BEGIN INFORMATION GIVEN
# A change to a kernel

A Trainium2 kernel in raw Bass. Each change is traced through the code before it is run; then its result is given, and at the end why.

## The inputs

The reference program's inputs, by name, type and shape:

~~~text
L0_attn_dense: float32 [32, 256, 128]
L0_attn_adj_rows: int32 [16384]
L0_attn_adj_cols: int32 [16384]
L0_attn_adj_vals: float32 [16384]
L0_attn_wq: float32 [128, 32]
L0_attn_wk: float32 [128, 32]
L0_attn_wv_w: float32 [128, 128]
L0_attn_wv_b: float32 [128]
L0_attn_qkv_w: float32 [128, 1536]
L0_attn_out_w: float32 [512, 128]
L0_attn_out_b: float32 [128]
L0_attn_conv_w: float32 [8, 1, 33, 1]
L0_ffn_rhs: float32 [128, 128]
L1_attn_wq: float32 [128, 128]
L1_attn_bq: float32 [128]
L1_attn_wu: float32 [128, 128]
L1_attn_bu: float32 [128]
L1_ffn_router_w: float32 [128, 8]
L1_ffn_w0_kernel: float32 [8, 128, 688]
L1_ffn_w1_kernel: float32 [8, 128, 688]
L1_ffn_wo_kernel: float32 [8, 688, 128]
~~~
END INFORMATION GIVEN
**WORK TO COMPLETE:**
Print each line, exactly as written, from the one that contains "L0_attn_wv_b: float32 [128]" to the end of the data above, with both end lines included and nothing else.

**COMPLETED TASK:**
L0_attn_wv_b: float32 [128]
L0_attn_qkv_w: float32 [128, 1536]
L0_attn_out_w: float32 [512, 128]
L0_attn_out_b: float32 [128]
L0_attn_conv_w: float32 [8, 1, 33, 1]
L0_ffn_rhs: float32 [128, 128]
L1_attn_wq: float32 [128, 128]
L1_attn_bq: float32 [128]
L1_attn_wu: float32 [128, 128]
L1_attn_bu: float32 [128]
L1_ffn_router_w: float32 [128, 8]
L1_ffn_w0_kernel: float32 [8, 128, 688]
L1_ffn_w1_kernel: float32 [8, 128, 688]
L1_ffn_wo_kernel: float32 [8, 688, 128]
~~~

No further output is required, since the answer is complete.